The morning after we got back from vacation (which, I admit is now officially about 3 weeks ago), Eugene decided to run out to the store to pick up a few supplies for the weekend.

"Make me a list," he said, as he hopped around trying to put on a sock.

I grabbed my BlackBerry and wrote him a list of things I figured we'd need: eggs, buttermilk (for pancakes), turkey ham, salad greens, whole wheat bread, calamine lotion (for my UV rash), lemons, frozen passion fruit puree, and "anything else that looks good." I sent it to his e-mail and he glanced at it before leaving.

"Calamine lotion?"

"Just check if they have it!" I whined, scratching my incredibly itchy arms.

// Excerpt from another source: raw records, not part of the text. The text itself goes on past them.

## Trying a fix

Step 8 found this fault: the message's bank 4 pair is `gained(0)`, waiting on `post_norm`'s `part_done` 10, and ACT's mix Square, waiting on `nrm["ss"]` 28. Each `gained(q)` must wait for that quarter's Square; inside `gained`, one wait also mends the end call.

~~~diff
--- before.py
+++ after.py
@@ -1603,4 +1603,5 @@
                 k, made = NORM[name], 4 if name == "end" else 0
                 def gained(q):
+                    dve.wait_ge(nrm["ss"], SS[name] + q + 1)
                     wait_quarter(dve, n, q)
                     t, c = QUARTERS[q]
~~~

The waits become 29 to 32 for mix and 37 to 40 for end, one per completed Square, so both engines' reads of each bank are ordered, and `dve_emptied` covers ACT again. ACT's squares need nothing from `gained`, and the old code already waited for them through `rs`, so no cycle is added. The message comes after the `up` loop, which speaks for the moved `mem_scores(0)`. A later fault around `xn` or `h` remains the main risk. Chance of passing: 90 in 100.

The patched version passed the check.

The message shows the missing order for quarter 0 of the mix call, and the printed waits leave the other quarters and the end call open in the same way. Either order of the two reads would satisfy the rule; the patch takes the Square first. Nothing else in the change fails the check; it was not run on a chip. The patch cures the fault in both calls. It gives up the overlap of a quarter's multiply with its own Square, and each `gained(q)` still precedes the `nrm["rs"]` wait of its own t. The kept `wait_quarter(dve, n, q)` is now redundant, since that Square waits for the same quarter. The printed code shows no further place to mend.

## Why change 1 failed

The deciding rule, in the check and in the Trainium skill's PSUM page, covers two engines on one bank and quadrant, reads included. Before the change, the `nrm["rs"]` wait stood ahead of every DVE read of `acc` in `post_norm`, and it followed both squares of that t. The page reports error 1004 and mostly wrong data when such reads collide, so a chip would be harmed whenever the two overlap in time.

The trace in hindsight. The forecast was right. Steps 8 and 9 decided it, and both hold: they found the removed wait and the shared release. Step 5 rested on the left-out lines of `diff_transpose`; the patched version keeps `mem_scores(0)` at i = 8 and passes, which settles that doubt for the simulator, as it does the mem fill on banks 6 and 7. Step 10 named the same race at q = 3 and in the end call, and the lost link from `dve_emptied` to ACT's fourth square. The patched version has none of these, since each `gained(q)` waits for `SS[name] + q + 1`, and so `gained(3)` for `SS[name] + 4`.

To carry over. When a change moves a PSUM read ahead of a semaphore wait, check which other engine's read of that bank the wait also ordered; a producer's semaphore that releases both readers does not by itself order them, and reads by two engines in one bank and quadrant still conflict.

"And frozen passion fruit?"

"Yeah, it should be in the freezer with all the Spanish stuff." (::scratch scratch::)

He looked at me uncertainly, but grabbed the keys and headed out.

About 30 minutes later, he was back with two heavy bags. "They didn't have calamine lotion," he said as he dropped them on the floor in the kitchen.

"And what about the passion fruit?" I asked, scared to get my hopes up.

"Oh yeah," he said. "They had that. I got two different brands since I didn't know which you'd like."

At this, I quite literally jumped up with joy. "Oh BOY!!! Oh BOY! This is fantastic!"


I dug around in the bags until I found the two flat frozen packages of golden pulp. As anyone who has ever strained fresh passion fruit pulp from the fruit by the teaspoon can attest, having actual cups and cups (and cups!) of the stuff makes one feel very, very rich.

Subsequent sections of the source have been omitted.